Entries taken from a collection

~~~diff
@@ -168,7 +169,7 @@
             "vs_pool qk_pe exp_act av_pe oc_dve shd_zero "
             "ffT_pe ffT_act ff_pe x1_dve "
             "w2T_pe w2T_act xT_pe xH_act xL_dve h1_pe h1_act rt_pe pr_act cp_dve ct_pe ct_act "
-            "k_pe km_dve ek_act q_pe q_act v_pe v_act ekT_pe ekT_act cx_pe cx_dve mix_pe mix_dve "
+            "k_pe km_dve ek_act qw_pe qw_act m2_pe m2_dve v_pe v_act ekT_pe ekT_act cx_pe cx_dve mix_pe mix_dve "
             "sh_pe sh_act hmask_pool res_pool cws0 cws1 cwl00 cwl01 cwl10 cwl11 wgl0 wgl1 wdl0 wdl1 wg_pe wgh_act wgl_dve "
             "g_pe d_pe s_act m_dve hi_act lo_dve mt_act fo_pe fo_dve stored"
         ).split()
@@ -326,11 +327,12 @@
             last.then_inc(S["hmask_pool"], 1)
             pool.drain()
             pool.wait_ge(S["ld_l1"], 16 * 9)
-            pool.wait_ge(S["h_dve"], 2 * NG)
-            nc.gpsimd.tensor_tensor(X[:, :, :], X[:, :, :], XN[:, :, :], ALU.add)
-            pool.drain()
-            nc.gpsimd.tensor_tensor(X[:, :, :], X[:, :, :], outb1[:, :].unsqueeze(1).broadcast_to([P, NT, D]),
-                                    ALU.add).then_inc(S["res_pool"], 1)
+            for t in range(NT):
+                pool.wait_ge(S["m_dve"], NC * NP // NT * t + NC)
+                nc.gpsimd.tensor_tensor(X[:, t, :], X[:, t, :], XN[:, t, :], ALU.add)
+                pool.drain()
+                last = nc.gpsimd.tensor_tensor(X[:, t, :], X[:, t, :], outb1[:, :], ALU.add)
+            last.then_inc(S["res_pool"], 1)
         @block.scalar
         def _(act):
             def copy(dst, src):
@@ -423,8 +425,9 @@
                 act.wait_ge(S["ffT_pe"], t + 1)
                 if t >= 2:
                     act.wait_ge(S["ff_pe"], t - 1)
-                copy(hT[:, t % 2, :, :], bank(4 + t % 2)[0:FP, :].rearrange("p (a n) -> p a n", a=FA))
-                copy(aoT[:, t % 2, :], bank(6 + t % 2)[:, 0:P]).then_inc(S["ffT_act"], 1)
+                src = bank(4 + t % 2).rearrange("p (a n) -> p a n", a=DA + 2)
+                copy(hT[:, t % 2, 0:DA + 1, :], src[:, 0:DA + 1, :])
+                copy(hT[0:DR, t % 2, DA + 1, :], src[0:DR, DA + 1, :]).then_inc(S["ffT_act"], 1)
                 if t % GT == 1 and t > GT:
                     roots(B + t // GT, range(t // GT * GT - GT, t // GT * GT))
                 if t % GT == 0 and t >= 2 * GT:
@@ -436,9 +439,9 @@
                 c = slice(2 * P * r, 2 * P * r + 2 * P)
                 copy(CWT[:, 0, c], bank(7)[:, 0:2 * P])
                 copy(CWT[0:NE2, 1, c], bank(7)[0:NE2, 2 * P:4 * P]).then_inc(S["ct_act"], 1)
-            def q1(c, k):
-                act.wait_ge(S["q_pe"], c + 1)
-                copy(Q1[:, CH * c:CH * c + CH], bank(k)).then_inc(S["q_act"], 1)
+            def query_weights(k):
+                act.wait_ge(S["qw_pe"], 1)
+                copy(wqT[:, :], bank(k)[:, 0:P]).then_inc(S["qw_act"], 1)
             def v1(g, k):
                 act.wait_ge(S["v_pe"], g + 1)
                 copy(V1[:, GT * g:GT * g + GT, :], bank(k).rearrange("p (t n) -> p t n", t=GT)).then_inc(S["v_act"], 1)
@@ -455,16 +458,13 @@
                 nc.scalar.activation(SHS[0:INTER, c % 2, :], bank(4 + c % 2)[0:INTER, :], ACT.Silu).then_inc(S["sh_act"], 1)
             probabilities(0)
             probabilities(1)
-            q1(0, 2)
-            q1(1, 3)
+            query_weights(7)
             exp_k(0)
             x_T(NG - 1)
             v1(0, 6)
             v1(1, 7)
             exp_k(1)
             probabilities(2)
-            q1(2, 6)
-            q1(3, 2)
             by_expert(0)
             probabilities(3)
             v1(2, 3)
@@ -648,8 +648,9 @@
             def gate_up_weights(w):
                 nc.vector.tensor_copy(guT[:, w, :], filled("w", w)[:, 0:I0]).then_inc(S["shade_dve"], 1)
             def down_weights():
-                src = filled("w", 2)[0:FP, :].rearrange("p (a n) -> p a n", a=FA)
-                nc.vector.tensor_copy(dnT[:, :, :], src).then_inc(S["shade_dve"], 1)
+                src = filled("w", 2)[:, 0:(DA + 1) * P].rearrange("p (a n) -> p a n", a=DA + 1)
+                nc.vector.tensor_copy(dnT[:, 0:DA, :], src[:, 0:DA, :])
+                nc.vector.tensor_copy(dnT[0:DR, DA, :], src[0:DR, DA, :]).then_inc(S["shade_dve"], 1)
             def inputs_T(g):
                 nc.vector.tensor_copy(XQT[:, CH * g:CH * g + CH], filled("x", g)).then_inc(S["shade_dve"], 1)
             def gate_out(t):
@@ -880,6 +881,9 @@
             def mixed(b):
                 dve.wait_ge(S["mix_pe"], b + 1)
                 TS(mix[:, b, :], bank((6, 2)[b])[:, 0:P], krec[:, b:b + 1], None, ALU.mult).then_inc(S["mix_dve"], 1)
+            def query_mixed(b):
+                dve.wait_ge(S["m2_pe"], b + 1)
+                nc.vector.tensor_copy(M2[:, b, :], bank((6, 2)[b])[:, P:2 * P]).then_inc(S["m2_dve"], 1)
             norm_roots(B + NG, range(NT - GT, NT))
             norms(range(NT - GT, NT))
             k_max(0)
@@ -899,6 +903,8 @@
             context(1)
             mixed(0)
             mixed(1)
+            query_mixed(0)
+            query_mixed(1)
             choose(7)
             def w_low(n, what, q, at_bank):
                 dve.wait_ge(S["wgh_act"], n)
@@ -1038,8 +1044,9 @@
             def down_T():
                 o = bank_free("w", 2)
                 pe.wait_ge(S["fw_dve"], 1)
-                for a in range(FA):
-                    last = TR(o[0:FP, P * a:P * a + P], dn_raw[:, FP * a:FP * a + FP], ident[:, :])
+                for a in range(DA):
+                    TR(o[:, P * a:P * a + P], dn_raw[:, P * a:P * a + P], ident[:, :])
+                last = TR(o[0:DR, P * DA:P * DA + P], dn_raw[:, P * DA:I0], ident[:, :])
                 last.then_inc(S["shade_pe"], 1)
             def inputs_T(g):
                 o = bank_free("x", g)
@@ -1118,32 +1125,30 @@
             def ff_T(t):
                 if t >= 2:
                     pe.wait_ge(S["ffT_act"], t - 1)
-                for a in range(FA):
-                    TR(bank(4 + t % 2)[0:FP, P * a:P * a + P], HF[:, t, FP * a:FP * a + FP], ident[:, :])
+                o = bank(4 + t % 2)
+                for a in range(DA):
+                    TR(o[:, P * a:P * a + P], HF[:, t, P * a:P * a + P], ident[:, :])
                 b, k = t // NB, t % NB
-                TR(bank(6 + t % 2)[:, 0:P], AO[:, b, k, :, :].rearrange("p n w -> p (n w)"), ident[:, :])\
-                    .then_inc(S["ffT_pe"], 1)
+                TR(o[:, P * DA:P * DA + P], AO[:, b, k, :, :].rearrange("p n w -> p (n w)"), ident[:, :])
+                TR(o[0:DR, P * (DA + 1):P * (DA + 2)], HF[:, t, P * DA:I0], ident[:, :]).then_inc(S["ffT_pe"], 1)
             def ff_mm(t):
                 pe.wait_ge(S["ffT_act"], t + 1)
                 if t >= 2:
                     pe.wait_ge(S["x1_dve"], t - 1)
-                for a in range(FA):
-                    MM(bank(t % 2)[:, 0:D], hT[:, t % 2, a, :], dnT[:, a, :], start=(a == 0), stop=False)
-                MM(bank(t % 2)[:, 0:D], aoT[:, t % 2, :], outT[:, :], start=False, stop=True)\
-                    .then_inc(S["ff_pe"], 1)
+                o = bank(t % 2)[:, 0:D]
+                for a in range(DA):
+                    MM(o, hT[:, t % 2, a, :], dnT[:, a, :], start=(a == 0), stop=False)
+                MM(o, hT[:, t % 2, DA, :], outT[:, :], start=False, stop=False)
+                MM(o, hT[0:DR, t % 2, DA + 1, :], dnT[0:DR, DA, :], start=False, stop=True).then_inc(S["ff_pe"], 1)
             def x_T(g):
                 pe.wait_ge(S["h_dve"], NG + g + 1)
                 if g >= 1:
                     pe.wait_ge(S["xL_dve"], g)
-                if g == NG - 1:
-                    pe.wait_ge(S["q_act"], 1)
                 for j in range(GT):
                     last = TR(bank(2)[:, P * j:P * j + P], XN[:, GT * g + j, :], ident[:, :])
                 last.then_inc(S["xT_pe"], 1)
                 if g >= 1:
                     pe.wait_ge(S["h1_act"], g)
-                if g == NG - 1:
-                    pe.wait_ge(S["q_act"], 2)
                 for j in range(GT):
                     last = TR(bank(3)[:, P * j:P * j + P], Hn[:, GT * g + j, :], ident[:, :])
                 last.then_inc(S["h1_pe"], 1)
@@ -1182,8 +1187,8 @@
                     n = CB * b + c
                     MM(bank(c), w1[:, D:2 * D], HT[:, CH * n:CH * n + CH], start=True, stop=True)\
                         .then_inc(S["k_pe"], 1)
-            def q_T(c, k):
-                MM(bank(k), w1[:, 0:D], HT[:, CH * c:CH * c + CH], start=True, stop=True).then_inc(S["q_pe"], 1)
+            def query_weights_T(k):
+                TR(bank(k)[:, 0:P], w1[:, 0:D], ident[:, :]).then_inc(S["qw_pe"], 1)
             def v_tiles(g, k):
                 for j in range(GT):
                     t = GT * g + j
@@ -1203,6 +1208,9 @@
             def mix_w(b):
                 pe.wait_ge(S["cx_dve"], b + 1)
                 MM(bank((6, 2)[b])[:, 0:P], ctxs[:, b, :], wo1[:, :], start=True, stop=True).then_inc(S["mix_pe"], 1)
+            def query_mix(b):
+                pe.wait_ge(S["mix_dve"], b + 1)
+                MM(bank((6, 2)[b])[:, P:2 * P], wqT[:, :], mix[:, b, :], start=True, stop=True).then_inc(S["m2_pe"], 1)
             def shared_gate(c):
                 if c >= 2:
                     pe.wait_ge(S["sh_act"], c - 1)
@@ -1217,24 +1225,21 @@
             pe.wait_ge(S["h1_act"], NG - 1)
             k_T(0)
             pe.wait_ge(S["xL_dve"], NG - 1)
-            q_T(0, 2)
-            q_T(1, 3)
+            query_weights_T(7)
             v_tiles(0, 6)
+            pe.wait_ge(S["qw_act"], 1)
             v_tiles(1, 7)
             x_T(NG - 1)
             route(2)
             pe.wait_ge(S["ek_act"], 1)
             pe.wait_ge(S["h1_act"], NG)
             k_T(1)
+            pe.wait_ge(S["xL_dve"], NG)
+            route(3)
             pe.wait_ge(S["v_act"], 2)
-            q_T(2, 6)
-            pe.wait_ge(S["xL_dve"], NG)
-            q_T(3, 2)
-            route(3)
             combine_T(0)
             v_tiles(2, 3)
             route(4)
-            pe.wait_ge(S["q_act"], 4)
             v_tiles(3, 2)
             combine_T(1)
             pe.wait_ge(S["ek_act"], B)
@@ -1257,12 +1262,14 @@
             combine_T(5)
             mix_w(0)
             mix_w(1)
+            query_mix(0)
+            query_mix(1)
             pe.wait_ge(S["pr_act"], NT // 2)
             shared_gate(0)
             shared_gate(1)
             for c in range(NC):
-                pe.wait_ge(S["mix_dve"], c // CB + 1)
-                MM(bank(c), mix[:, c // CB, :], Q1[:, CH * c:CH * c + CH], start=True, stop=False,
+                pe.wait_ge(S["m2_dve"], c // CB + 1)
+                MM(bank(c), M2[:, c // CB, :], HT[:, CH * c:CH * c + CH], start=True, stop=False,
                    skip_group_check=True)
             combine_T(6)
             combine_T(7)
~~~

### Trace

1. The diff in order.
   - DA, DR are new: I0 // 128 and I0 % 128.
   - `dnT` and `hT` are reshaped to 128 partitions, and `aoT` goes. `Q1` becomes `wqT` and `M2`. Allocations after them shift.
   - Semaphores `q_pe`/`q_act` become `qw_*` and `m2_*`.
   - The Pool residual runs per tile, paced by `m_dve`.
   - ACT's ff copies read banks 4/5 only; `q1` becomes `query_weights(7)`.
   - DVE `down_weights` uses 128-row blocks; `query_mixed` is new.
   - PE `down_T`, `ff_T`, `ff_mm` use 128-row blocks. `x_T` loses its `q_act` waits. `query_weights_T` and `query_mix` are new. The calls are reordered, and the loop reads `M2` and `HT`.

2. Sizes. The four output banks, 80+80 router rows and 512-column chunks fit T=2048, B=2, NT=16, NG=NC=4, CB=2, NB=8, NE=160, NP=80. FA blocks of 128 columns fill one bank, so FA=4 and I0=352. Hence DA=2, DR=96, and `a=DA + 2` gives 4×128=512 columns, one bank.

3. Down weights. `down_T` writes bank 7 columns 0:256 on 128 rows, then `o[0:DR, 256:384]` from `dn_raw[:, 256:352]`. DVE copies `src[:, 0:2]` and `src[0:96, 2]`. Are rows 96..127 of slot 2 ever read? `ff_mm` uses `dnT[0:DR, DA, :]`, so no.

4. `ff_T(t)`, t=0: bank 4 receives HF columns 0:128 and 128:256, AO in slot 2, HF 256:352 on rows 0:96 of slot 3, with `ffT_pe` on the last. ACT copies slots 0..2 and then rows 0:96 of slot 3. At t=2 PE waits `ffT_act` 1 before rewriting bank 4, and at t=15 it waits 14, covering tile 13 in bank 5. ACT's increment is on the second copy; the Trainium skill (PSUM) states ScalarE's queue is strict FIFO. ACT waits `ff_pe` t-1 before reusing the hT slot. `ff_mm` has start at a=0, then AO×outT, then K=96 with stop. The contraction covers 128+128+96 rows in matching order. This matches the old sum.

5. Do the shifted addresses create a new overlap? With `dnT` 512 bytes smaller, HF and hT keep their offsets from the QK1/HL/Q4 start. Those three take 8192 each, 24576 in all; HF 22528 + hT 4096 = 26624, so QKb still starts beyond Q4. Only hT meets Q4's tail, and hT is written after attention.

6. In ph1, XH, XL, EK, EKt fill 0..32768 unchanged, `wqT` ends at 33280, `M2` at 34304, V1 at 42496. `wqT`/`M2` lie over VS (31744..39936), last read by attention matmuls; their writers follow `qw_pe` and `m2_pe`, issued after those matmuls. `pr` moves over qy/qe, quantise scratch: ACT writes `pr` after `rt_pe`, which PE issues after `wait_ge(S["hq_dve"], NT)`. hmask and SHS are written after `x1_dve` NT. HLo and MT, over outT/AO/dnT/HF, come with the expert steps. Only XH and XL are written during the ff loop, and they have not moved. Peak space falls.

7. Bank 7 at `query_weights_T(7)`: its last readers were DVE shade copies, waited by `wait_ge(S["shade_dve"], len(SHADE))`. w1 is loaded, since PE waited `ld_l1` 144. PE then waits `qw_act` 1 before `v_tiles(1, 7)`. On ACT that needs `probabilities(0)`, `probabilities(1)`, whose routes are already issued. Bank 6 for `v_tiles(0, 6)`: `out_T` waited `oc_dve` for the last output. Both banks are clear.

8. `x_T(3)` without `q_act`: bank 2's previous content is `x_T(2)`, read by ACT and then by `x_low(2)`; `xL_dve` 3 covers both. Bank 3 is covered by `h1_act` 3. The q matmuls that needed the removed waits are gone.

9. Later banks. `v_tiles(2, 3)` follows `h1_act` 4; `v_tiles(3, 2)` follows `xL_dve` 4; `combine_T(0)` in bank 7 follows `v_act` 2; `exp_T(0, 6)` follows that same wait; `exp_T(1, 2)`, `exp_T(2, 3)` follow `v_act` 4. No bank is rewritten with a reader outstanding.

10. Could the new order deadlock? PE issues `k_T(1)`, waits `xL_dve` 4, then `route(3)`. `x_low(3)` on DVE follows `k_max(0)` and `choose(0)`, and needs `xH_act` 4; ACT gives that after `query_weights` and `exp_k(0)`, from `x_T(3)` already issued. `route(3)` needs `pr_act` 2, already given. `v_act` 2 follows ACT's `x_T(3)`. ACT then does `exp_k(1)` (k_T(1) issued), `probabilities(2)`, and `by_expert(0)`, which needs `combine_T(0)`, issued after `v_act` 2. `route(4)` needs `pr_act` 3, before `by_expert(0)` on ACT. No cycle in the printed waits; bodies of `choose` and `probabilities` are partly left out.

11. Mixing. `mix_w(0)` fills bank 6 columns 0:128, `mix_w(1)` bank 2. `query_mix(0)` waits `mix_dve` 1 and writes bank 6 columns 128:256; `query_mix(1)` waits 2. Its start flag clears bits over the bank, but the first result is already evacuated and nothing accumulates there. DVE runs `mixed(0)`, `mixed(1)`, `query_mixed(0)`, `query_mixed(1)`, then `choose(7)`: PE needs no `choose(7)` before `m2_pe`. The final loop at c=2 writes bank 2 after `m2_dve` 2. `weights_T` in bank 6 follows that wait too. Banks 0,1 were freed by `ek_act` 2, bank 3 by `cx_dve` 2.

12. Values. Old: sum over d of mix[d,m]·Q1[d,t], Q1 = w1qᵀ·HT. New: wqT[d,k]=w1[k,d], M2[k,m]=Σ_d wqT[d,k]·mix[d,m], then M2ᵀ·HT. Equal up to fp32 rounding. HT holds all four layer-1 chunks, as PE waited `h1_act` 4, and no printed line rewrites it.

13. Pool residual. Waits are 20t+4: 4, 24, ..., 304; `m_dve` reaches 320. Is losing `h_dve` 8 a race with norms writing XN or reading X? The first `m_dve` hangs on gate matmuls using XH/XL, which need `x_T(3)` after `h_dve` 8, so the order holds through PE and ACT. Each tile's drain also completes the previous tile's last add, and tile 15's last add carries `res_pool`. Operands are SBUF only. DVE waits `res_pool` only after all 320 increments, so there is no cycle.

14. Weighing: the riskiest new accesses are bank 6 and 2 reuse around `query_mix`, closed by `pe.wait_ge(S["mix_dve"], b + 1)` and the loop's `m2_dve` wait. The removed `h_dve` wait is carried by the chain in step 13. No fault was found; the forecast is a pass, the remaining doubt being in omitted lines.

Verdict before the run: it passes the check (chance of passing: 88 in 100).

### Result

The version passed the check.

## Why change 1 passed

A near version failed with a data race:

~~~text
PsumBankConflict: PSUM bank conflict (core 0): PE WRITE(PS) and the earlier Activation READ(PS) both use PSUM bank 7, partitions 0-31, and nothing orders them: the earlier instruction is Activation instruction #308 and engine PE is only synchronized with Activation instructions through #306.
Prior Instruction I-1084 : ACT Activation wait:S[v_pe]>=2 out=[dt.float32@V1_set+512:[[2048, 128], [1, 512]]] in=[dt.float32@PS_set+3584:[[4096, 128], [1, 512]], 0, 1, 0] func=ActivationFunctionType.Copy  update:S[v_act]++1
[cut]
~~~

- **Activity**:
From the records above, copy only the lines starting with the line that holds "- ACT's ff copies" and going on through the line that holds "the old sum.", exactly as written.

- **Result for this task**:
   - ACT's ff copies read banks 4/5 only; `q1` becomes `query_weights(7)`.
   - DVE `down_weights` uses 128-row blocks; `query_mixed` is new.
   - PE `down_T`, `ff_T`, `ff_mm` use 128-row blocks. `x_T` loses its `q_act` waits. `query_weights_T` and `query_mix` are new. The calls are reordered, and the loop reads `M2` and `HT`.

2. Sizes. The four output banks, 80+80 router rows and 512-column chunks fit T=2048, B=2, NT=16, NG=NC=4, CB=2, NB=8, NE=160, NP=80. FA blocks of 128 columns fill one bank, so FA=4 and I0=352. Hence DA=2, DR=96, and `a=DA + 2` gives 4×128=512 columns, one bank.

3. Down weights. `down_T` writes bank 7 columns 0:256 on 128 rows, then `o[0:DR, 256:384]` from `dn_raw[:, 256:352]`. DVE copies `src[:, 0:2]` and `src[0:96, 2]`. Are rows 96..127 of slot 2 ever read? `ff_mm` uses `dnT[0:DR, DA, :]`, so no.

4. `ff_T(t)`, t=0: bank 4 receives HF columns 0:128 and 128:256, AO in slot 2, HF 256:352 on rows 0:96 of slot 3, with `ffT_pe` on the last. ACT copies slots 0..2 and then rows 0:96 of slot 3. At t=2 PE waits `ffT_act` 1 before rewriting bank 4, and at t=15 it waits 14, covering tile 13 in bank 5. ACT's increment is on the second copy; the Trainium skill (PSUM) states ScalarE's queue is strict FIFO. ACT waits `ff_pe` t-1 before reusing the hT slot. `ff_mm` has start at a=0, then AO×outT, then K=96 with stop. The contraction covers 128+128+96 rows in matching order. This matches the old sum.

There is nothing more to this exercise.